Ibis, you must change the script...

and I'm going to help you do it right now. You are not a dumbass, you are a caring human being who was duped by a master manipulator. Good for you for knowing this in three months time! That makes you very, very smart. They only D & D the best; they choose us because we have qualities they want and will never have for themselves. They D & D the strongest ones. It is, in a way, a backhanded compliment. Please don't call yourself names. God, the Creator, the Spirit, the Higher Power, the Buddha, whoever or whatever it is you believe in (even your higher self) gets sad every time we engage in that. Go easy on yourself, ibis. You were narced! That's not your fault! You are a good person who is trying her best to move forward and that makes you very strong and very smart despite what you are feeling now. Go with that! Feel good that you are at least trying every single day, that you are working through the process even if you don't feel it right now. It will build and build. Remember what you focus on becomes your reality so focus on your good qualities, which are your strength and your wisdom to know you had to leave a toxic "relationship." That's outstanding! I hope this helps some, Ibis. You will get through this one second at a time and it does get better with practice. Hugs to you from, (determined to never again be) spinning. IT'S HARD WORK BUT THE PAYOFF IS WORTH IT!

spinning

Nov 7 - 1PM
Hunter
Hunter's picture

You have to start at the

You have to start at the beginning to get to the finish line.. Every time you give up you take a step back., Just do it .. You'll get there .. I promise . Hunter
Nov 7 - 1PM (Reply to #3)
ibis
ibis's picture

but how?

How do I do it?

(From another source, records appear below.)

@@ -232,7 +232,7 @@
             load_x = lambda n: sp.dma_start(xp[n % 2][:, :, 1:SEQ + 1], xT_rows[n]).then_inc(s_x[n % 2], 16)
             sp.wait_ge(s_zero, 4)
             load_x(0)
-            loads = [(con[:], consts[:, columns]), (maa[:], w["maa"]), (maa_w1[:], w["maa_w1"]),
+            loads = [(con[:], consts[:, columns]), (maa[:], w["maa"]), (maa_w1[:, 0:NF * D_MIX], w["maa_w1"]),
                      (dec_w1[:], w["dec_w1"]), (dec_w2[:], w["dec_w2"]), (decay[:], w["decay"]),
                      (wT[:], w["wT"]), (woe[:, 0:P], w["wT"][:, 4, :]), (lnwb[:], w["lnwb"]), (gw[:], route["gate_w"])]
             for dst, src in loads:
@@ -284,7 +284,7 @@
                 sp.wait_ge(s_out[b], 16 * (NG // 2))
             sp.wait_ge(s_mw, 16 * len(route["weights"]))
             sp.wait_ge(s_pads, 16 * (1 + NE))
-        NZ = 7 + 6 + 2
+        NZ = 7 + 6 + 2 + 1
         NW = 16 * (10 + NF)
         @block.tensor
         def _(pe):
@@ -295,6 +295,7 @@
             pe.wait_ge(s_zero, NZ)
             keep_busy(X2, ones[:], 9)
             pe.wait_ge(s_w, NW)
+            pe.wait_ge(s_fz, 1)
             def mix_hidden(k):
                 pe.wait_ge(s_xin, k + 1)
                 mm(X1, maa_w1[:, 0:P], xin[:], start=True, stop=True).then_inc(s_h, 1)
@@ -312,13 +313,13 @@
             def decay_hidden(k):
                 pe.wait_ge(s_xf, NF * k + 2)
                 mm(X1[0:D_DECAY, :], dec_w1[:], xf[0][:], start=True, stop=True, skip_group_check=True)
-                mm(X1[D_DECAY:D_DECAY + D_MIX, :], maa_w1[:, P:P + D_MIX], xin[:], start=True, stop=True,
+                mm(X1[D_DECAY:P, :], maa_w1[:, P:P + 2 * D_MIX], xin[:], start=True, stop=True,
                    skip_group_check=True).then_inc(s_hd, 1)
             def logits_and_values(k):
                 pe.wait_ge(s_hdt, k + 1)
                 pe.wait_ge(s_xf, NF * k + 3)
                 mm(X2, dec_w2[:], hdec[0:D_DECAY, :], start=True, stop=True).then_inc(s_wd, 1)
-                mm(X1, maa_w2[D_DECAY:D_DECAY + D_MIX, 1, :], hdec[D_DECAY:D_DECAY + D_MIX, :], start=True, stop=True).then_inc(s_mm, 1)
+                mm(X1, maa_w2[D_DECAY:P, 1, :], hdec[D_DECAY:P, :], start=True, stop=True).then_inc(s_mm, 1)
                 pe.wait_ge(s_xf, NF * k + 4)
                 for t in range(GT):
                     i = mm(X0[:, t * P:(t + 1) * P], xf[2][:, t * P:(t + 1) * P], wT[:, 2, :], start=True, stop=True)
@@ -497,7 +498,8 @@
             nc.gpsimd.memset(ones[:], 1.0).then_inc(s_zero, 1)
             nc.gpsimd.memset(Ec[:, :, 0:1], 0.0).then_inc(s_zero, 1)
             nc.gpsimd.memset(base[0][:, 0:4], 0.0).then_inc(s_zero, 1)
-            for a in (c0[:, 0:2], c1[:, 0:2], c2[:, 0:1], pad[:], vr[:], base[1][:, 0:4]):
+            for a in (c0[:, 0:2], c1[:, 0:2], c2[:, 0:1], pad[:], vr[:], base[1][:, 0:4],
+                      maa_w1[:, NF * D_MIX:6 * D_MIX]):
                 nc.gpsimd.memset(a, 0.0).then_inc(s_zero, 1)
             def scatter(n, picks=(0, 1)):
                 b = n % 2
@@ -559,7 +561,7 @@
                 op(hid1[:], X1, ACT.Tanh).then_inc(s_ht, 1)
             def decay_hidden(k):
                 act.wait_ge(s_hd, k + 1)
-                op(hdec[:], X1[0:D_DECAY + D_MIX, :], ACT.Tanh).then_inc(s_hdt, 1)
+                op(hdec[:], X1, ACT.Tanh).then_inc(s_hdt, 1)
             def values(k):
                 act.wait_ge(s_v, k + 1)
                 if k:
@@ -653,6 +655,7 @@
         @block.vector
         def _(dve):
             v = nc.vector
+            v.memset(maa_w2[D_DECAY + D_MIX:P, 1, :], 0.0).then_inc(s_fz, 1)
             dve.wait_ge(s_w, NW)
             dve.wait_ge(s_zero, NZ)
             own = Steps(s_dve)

I know I need to stop checking the filtered mail, but beyond that, what can I do to make the pain go away?
Nov 7 - 1PM (Reply to #5)
Used
Used's picture

ibis

you can do nothing to take the pain away, YOU ACTUALLY HAVE TO GO THRU THE PAIN BARRIER..... i was told this and wondered what she was talking about , i know now......and as you come thru it, it reachs a peak, where the pain feels physical and then you peak, as you feel you can't do it, you relize you have already done it, and already been doing it, and one day it has lessened, that pain that was so unbearable, that was physical ,has actually lessened....and by that time[taking each day at a time], you wouldnt want to go thru that hell again,so you will no longer want the man who took you there in the first place.....you have healed, why would you want to go back to the sickness?.....YOU WILL BE FREExxxxgood luckxx
Nov 7 - 1PM (Reply to #4)
Hunter
Hunter's picture

How??

You just do!! If you had cancer would you ask the same question?? No.. You take the Chemo.. feel like shit, resulting, cancer free. A Narc is a Cancer..The treatment.. NC.. Hunter
Nov 7 - 12PM
enough for me
enough for me's picture

it changes a tiny bit every

it changes a tiny bit every day, you cry less,the mere mention of his name doesnt bring instant tears to you eyes,we have been apart 2 months but I still hear occasionaly from him for something stupid and prolly will till all the legal stuff is over with. I wish I could help more I still have pain and tears but there just less is all.